In summary, our study has established a molecular mechanism by which ECs respond to the alterations of ECM mechanics to regulate their proliferation (Fig. 7). Substrates with high stiffness causes the activation of integrin αvβ3 to inhibit SEPT9 expression, leading to a central distribution of actin stress fibers, activation of the Src/Vav2/RhoA signaling pathway, and hence EC cell cycle progression. In contrast, substrates with low stiffness causes the inactivation of integrin αvβ3 to increase SEPT9 expression which induces the peripheral distribution of actin, inhibition of the Src/Vav2/RhoA signaling pathway, and hence repression of EC proliferation. Our findings provide new insights into the mechanism by which ECM mechanics regulate EC proliferation.
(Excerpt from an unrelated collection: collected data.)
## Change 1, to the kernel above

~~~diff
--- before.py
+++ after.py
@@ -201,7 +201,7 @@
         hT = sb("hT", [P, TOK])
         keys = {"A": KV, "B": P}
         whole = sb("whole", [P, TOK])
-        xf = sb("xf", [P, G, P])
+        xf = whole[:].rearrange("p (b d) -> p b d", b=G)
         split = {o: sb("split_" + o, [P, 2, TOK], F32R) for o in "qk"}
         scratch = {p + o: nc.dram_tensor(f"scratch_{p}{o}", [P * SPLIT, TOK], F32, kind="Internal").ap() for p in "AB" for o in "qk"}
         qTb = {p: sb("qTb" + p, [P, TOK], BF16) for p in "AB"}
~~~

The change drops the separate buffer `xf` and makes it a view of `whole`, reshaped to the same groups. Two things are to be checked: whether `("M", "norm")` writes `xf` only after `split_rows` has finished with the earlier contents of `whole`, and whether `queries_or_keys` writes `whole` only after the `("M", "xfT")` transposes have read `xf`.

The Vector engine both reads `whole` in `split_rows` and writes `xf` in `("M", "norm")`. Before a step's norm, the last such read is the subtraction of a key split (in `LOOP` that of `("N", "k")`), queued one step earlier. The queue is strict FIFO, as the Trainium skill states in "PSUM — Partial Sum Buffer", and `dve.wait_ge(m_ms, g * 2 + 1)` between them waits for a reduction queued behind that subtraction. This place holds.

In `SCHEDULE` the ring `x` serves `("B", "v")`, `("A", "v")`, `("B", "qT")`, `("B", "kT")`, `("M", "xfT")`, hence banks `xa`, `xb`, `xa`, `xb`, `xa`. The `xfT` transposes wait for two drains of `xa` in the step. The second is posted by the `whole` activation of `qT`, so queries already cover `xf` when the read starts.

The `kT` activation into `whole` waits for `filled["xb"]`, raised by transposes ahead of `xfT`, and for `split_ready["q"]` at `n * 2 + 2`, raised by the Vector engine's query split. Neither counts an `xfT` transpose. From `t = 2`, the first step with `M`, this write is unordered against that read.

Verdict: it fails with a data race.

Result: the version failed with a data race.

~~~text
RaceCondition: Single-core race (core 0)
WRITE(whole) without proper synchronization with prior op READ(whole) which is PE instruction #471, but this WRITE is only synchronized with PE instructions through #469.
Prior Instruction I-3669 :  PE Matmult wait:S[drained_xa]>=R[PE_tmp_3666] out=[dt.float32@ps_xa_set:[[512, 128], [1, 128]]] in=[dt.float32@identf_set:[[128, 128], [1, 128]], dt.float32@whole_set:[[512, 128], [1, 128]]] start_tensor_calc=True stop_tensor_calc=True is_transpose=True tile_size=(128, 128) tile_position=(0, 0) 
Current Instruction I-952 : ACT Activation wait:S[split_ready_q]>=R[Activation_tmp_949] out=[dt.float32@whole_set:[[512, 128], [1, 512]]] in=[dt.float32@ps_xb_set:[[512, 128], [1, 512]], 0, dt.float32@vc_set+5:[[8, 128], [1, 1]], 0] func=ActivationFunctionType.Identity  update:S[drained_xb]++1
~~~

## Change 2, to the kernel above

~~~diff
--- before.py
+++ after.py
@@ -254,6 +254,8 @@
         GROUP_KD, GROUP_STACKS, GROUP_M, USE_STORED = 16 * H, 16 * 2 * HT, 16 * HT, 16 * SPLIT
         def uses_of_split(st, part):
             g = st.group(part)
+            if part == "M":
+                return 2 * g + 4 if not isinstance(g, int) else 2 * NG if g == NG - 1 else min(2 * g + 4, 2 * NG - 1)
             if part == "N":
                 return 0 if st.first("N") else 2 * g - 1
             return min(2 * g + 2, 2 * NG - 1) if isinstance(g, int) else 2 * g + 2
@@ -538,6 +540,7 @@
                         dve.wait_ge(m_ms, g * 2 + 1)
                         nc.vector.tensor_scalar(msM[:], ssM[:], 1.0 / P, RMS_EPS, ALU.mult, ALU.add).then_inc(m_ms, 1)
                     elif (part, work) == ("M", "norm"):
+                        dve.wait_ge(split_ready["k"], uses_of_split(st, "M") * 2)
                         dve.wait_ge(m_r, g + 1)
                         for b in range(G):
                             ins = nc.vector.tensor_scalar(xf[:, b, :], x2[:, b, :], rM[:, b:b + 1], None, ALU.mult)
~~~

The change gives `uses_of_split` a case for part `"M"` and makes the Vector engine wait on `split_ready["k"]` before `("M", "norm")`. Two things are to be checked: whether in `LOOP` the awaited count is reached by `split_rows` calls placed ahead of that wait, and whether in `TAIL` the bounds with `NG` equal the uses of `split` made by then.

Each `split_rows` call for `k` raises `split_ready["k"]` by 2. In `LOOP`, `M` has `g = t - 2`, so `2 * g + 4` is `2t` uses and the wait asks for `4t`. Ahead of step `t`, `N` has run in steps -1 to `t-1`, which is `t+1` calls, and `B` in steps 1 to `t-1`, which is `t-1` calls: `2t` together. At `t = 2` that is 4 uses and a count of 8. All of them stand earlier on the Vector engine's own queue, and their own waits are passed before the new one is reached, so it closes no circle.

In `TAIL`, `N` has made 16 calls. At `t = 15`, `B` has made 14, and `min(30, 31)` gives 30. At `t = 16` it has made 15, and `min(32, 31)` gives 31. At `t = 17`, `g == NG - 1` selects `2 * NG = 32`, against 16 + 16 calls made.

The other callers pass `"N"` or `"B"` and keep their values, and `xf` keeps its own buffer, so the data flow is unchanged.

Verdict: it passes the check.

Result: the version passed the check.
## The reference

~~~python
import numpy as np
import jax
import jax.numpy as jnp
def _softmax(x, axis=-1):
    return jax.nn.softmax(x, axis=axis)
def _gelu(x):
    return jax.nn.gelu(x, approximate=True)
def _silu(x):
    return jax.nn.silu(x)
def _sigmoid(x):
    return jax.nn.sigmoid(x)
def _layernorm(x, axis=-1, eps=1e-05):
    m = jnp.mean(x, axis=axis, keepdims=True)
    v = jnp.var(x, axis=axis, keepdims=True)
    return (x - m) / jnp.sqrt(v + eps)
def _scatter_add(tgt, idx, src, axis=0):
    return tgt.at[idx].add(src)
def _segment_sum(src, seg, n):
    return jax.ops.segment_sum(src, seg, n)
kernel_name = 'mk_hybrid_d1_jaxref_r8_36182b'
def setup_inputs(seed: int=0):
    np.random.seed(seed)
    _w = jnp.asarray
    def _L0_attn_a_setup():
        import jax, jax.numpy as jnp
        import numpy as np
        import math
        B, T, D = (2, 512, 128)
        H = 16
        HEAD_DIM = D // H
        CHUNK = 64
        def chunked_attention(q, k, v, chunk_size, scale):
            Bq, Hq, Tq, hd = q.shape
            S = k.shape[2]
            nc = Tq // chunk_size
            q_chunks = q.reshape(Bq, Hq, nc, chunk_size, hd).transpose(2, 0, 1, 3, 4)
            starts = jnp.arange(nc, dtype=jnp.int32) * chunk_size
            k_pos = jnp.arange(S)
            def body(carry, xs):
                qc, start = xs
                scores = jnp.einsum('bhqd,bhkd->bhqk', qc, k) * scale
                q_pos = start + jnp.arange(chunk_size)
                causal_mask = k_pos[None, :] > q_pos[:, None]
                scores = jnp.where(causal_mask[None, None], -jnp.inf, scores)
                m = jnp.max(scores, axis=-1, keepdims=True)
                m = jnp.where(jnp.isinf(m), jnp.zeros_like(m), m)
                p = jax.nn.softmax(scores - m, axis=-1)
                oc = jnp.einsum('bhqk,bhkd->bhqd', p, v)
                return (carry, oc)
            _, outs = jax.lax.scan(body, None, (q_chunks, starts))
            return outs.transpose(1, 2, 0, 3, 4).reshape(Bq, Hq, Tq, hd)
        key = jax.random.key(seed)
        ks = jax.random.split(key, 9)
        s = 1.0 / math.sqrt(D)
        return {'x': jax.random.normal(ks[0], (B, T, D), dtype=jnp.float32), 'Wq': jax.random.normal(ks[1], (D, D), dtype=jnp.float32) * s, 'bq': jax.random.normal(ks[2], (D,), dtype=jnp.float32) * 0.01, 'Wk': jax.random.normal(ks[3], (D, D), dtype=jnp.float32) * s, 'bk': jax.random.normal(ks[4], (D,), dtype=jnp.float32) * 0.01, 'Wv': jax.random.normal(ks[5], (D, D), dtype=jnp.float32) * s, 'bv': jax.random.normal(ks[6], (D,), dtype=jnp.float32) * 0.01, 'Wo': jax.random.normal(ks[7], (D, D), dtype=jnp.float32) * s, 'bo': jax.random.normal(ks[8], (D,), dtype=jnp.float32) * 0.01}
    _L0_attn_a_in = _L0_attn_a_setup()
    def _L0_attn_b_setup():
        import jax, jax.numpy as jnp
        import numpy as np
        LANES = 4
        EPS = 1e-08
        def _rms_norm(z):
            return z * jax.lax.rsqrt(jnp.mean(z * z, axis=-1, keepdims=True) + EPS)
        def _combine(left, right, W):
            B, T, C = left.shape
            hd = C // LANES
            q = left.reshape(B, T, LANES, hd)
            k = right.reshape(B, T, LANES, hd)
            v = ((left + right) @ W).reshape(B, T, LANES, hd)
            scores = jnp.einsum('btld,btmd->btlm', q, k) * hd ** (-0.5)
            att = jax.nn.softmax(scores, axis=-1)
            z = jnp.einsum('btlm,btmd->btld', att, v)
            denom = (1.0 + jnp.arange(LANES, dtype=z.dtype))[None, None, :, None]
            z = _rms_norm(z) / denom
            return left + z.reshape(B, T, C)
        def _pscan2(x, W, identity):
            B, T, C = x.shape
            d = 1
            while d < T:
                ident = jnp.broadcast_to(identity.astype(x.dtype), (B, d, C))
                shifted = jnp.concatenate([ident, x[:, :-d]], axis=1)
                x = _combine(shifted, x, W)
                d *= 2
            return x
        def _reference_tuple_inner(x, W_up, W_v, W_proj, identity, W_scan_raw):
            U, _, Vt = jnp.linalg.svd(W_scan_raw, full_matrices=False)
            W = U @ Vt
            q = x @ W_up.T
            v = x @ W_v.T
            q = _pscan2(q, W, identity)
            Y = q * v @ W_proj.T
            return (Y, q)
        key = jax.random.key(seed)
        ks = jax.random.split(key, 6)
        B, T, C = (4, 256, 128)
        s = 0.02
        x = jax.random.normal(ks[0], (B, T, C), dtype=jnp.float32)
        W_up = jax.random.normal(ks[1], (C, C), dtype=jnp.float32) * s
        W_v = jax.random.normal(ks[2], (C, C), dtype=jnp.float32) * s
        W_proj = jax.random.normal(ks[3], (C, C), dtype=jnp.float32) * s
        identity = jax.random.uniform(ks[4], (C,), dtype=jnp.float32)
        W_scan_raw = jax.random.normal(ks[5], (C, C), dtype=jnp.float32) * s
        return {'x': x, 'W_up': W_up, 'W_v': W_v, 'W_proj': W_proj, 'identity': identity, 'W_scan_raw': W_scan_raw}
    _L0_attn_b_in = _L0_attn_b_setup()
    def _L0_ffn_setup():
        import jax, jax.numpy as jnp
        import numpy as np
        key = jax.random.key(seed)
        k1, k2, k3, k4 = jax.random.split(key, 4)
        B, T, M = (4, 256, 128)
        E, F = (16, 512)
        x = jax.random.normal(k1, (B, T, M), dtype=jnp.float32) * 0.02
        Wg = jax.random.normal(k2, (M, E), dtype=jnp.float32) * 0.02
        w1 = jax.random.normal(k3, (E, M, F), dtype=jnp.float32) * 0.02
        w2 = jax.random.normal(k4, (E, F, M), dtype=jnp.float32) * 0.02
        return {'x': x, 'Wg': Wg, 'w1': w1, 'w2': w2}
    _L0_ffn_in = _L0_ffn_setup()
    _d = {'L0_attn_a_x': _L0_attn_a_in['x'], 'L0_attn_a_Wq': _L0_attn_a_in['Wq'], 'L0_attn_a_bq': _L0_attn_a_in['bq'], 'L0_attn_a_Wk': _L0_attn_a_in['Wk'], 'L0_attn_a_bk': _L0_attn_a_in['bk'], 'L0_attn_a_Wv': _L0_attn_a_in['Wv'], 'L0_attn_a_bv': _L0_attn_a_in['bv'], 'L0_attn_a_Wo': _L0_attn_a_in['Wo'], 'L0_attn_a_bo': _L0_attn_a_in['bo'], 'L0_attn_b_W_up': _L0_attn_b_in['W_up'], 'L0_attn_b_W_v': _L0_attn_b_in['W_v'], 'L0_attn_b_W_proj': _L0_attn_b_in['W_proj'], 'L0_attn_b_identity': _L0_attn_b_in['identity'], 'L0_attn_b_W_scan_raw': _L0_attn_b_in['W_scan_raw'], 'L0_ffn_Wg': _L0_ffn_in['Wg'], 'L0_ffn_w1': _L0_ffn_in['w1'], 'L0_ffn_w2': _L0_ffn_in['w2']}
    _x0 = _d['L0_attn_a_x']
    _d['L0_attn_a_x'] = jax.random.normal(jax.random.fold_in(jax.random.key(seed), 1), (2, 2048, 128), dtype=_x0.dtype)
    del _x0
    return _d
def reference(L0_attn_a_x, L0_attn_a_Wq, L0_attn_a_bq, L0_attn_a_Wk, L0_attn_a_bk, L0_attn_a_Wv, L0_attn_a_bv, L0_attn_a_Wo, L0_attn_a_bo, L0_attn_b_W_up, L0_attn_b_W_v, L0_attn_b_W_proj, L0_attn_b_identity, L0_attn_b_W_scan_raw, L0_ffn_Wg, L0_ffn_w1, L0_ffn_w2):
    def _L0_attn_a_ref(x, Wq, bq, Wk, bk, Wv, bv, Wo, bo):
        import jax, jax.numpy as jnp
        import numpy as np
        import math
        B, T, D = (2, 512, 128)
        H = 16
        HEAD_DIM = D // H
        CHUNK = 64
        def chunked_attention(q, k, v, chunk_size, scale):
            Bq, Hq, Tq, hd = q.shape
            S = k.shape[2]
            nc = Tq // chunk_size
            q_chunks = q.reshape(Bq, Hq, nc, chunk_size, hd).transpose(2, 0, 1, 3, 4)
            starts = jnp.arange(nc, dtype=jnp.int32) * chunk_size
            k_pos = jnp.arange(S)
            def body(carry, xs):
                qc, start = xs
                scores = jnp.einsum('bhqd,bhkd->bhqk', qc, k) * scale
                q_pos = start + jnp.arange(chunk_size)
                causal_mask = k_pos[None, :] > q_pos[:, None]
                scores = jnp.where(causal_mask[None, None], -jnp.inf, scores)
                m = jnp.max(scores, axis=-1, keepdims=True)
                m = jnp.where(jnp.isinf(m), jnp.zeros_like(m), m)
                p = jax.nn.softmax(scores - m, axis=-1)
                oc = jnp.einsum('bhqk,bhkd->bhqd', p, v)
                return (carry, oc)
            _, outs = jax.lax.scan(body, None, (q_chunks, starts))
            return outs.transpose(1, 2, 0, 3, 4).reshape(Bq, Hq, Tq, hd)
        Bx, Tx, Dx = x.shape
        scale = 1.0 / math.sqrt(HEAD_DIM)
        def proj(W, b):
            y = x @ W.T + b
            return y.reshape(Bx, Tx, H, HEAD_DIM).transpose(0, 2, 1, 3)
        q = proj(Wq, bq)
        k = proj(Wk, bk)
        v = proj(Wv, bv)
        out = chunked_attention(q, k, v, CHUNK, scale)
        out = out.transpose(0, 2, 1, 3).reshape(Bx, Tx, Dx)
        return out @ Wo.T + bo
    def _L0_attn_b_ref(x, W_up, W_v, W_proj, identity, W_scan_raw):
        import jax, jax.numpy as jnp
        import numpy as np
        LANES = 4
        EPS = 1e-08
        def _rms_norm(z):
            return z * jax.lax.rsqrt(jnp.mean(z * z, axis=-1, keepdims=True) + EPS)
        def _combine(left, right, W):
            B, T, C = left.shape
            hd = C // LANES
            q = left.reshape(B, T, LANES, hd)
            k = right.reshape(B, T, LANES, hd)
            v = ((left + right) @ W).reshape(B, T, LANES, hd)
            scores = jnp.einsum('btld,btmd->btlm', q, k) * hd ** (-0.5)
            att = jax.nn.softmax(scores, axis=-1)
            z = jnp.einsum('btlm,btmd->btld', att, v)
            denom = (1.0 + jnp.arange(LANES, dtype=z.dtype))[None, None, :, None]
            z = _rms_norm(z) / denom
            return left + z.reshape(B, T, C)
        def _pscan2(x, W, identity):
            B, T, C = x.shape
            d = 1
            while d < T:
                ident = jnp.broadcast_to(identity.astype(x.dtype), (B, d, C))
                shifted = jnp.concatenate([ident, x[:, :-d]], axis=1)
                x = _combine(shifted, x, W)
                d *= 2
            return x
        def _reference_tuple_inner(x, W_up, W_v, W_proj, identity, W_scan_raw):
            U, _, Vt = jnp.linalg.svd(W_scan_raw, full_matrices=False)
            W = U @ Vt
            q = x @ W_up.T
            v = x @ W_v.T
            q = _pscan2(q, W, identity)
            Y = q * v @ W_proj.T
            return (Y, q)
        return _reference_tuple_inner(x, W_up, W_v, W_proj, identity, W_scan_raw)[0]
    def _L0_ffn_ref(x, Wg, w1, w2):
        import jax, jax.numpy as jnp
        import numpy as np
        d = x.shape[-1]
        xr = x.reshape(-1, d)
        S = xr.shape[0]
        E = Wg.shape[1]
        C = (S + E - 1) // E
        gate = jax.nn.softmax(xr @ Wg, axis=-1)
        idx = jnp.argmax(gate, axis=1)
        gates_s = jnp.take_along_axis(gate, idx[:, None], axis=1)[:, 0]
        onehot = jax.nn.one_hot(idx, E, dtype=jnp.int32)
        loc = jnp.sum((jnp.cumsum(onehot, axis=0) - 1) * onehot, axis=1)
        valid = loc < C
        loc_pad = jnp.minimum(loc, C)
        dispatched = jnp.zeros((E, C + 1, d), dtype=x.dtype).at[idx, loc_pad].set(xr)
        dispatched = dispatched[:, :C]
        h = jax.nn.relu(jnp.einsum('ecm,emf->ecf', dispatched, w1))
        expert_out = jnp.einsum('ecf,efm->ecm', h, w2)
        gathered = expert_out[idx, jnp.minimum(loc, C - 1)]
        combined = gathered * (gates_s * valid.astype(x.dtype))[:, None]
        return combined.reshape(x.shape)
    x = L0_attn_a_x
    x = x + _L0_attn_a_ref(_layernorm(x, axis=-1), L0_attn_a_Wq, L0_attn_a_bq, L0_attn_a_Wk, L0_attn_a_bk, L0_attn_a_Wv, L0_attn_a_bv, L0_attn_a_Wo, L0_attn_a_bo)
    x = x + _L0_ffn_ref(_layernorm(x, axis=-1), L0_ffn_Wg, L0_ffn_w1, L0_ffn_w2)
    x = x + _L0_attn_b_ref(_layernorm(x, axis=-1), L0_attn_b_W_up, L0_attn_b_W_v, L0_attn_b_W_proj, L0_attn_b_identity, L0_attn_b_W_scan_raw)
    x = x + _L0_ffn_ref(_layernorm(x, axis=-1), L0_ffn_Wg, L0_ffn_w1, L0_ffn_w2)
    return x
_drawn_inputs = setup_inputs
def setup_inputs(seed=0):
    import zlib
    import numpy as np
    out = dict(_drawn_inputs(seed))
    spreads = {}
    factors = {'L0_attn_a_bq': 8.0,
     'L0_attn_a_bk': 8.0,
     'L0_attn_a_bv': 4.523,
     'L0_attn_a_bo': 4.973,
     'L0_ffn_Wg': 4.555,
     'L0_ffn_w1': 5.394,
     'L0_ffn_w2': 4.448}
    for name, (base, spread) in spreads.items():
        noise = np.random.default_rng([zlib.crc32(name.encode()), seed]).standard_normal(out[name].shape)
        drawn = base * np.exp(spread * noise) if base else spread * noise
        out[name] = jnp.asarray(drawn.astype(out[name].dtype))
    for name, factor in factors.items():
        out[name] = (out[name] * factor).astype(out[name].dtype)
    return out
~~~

Figure 7. Schematic summary of the mechanisms by which stiffness modulates EC cytoskeleton organization and cell cycle progression.

Figure 7

Materials and Methods

Cell Culture

The Human Umbilical Vein Endothelial Cells (HUVECs) used in this study were isolated from human umbilical cords as previously described [51] and the procedure followed the approved UCSD IRB protocol. HUVECs were cultured in M199 medium (Gibco, Grand Island, NY), supplemented with 10% fetal bovine serum (Gibco), 10% ECGM (Cell Applications, San Diego, CA), 2 mM L-glutamine (Gibco), 1 mM sodium pyruvate, 1% penicillin/streptomycin (Gibco) and maintained in a humidified 5% CO2-95% air incubator at 37°C.

Polyacrylamide Gel Preparation

Gel solutions were prepared by using acrylamide (40% w/v solution, BioRad, Hercules, CA), bis-acrylamide crosslinker (2% w/v solution, Bio-Rad), and 1% HEPES (pH 8.5, EMD Biosciences, San Diego, CA). To prepare gels with different levels of stiffness, mixtures were prepared to contain 5–10% acrylamide and 0.05–0.2% bis-acrylamide and degassed for 20 min to remove oxygen from the solutions. To initiate polymerization, 0.02% APS and 20 µL TEMED were added. A 50–70 µm-thick gel was cast, and the thickness was confirmed through imaging of embedded fluorescent beads in the gel using an Olympus confocal microscope. The results on substrate stiffness determined by atomic force microscopy are shown in Table 1.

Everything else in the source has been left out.